UNA BÚSQUEDA SIN RESPUESTAS
Los primeros reportes sobre la desaparición generaron una movilización de familiares, vecinos y autoridades. Con el paso de los días surgieron testimonios y posibles pistas, entre ellas la versión de que un hombre con apariencia militar habría interceptado a la niña y se la habría llevado.
Sin embargo, ninguna de esas líneas permitió establecer de manera definitiva qué ocurrió con Edna ni localizarla.
El caso alcanzó una amplia repercusión en la Comarca Lagunera e incluso llegó a medios de alcance nacional. La historia fue presentada en el programa televisivo Mujer, Casos de la Vida Real, conducido por Silvia Pinal, lo que permitió que la imagen de la niña fuera conocida por miles de personas.
Sus padres, Reyna Xóchitl González Martínez y Jesús Heriberto López Aguilar, dedicaron buena parte de sus vidas a buscarla.
Ante la falta de resultados, la familia recurrió incluso a investigadores privados. Para cubrir los gastos organizaron actividades y colectas, además de recibir apoyo de personas de la región.

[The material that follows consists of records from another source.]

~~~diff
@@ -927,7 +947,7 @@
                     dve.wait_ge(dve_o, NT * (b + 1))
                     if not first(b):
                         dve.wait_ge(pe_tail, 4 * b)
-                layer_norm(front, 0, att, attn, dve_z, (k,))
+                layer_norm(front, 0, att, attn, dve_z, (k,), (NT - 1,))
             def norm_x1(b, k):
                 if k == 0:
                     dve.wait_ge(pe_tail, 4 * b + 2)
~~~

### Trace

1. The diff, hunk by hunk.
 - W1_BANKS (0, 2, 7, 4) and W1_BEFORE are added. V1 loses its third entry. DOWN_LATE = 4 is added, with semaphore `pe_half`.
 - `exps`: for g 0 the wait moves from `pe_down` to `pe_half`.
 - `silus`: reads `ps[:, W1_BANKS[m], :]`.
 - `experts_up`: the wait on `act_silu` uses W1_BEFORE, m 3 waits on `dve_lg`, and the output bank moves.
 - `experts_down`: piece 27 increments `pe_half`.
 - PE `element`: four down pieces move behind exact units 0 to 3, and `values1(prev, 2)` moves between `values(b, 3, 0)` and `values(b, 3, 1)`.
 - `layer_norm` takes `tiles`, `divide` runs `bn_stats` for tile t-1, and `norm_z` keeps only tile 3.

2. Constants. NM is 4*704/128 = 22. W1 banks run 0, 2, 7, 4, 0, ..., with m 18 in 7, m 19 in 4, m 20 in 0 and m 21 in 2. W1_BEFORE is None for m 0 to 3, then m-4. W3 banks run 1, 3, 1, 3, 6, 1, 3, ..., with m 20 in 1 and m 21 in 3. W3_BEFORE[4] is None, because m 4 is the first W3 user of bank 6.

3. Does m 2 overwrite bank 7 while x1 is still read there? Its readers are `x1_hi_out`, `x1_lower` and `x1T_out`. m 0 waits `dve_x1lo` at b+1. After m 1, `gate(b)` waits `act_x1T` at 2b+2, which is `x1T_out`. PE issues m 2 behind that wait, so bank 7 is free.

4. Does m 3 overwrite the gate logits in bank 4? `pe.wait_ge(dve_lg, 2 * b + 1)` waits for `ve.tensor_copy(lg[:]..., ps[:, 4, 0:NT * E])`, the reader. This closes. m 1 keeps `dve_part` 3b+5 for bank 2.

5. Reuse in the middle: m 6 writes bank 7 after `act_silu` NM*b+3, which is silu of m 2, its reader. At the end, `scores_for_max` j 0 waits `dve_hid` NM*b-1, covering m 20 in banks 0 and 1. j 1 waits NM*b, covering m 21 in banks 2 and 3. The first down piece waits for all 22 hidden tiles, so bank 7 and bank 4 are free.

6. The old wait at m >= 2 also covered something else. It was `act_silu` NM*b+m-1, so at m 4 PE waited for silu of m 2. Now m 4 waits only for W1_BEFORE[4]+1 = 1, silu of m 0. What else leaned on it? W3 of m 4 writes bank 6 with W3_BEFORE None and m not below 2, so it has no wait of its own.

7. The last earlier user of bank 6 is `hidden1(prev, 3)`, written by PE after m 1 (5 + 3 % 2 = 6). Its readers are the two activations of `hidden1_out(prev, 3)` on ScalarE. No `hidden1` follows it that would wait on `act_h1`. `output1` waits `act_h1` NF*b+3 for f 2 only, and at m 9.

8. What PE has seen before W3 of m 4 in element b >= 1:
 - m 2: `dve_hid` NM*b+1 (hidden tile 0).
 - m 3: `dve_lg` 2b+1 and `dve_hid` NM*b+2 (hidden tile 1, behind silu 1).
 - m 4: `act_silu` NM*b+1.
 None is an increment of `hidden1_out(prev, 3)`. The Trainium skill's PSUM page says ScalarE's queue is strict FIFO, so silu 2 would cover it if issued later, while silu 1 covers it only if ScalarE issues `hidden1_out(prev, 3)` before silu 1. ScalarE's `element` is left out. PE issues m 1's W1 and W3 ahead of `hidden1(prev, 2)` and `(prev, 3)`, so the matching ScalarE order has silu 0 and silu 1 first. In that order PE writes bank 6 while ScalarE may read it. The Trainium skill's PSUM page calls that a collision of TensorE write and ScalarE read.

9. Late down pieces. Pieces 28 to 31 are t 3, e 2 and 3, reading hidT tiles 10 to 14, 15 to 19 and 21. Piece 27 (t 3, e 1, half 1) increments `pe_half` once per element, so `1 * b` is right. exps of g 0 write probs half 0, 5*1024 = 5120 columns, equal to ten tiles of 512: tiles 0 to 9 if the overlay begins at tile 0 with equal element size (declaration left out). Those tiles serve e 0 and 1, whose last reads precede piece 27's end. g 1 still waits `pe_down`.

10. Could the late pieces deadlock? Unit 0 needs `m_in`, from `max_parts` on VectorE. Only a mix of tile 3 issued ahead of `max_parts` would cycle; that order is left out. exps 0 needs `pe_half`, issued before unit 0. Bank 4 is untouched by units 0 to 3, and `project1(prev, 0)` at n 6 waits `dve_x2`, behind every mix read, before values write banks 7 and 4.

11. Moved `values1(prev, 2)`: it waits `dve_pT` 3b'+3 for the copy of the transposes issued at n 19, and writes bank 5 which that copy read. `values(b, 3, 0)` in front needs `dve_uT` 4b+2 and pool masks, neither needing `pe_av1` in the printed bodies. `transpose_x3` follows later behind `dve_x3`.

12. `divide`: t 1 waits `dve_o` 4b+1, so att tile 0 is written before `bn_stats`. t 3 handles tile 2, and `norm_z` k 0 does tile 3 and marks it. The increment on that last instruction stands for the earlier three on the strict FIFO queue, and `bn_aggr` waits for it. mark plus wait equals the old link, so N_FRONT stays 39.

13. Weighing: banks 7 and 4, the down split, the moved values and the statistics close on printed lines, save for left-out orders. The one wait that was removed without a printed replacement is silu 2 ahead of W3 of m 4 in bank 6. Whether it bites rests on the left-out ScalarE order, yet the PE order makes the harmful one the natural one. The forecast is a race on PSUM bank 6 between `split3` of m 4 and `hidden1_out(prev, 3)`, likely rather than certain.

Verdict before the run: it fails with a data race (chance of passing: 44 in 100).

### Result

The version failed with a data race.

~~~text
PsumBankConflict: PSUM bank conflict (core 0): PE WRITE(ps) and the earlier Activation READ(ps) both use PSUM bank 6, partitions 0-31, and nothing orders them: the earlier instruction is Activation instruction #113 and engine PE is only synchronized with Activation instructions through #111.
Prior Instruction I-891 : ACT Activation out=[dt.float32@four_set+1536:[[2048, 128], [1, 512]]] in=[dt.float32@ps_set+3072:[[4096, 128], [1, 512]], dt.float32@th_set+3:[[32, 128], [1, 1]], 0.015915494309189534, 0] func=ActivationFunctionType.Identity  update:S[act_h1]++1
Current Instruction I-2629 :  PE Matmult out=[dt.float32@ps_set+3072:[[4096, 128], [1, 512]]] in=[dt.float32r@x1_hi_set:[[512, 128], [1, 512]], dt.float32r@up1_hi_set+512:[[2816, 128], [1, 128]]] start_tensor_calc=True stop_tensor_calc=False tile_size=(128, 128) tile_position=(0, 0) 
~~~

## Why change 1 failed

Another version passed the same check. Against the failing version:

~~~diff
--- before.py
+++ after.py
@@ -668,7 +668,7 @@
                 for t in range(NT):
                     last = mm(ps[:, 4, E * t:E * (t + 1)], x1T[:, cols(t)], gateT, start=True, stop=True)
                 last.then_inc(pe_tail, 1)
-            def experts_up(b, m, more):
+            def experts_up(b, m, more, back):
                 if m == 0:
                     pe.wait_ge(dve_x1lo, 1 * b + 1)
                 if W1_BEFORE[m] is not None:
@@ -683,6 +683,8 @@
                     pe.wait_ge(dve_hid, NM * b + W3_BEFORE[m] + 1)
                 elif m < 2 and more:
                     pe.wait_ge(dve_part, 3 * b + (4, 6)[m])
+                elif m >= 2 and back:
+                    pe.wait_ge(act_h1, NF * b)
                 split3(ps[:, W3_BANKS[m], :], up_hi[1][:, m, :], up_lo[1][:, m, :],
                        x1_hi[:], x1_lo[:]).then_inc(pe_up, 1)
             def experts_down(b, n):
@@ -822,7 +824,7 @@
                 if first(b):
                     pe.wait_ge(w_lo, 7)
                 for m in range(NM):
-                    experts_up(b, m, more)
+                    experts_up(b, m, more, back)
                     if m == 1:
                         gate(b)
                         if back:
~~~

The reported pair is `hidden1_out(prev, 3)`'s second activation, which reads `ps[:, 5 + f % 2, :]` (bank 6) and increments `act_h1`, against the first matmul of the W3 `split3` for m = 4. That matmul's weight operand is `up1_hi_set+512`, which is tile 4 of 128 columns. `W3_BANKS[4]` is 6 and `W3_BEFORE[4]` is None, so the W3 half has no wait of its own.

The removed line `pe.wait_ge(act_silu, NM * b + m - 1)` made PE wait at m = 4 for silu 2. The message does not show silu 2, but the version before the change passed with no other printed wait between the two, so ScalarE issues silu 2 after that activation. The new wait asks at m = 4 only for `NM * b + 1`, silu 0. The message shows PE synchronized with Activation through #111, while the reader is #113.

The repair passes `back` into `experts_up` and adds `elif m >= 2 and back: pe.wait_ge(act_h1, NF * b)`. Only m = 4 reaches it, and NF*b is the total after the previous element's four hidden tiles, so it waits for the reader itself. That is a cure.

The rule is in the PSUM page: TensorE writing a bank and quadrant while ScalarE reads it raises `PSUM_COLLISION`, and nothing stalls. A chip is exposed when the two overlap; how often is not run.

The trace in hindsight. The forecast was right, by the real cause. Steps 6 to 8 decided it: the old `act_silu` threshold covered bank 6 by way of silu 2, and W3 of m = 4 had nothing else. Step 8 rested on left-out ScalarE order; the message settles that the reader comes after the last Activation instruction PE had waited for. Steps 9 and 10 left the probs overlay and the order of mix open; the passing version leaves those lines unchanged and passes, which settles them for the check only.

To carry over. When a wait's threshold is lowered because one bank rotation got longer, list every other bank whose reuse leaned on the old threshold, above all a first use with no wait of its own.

Los esfuerzos incluyeron la participación de investigadores que siguieron distintas pistas, además de gestiones ante autoridades y organismos relacionados con la búsqueda.
Pero las respuestas nunca llegaron.
No hubo una prenda, un objeto o un indicio definitivo que permitiera reconstruir qué ocurrió con la niña aquella noche.
DENUNCIA DETENIDA
De acuerdo con Edén López González, existe una denuncia relacionada con la desaparición ante la entonces Procuraduría General de la República, actualmente Fiscalía General de la República.
Sin embargo, el expediente no tuvo la actualización que la familia esperaba y actualmente no existe, según su versión, una denuncia activa en las oficinas locales de la Fiscalía de Personas Desaparecidas.
La situación ha contribuido a que el caso permanezca prácticamente en el mismo punto que hace décadas: sin una explicación definitiva sobre el destino de Edna.
La familia también ha proporcionado muestras de ADN con la expectativa de que puedan servir para una eventual identificación.
EDÉN NO DEJA DE BUSCARLA
Con sus padres ya fallecidos, la responsabilidad de mantener vigente la búsqueda ha quedado principalmente en manos de sus hermanos.
Edén ha decidido utilizar las herramientas que hace 35 años no existían: las redes sociales.
La intención es sencilla, pero representa una esperanza enorme: que la imagen de Edna llegue a alguien que pueda reconocerla o que alguna persona que tenga información sobre lo ocurrido aquella noche decida hablar.
También existe otra posibilidad que la familia no descarta: que Edna esté viva y, por alguna circunstancia, nunca haya podido regresar.
Por eso, Edén mantiene un mensaje para ella: si alguna vez llega a conocer la historia, si en algún momento descubre que su familia continúa buscándola, quiere que sepa que puede regresar y que encontrará apoyo.
Es una esperanza que ha sobrevivido incluso a la muerte de sus padres.
Ellos fallecieron sin obtener la respuesta que buscaron durante décadas. No volvieron a abrazar a su hija ni pudieron conocer su destino, pero dejaron a sus hijos el compromiso de mantener viva su memoria.
Edna Xóchitl nació el 23 de marzo de 1983. Tenía ocho años cuando desapareció y este 2026 cumpliría 43.
Para su hermano, la búsqueda no terminó aquella noche ni concluirá mientras exista una posibilidad de encontrarla.
Sus fotografías, sus viejos libros y los recuerdos de aquella niña forman parte de una historia familiar que se niega a quedar en el olvido.
Treinta y cinco años después, la pregunta permanece abierta: ¿qué ocurrió con Edna Xóchitl aquella noche del 26 de agosto de 1991?
La familia sigue esperando una respuesta.
Y, sobre todo, sigue esperando que Edna regrese.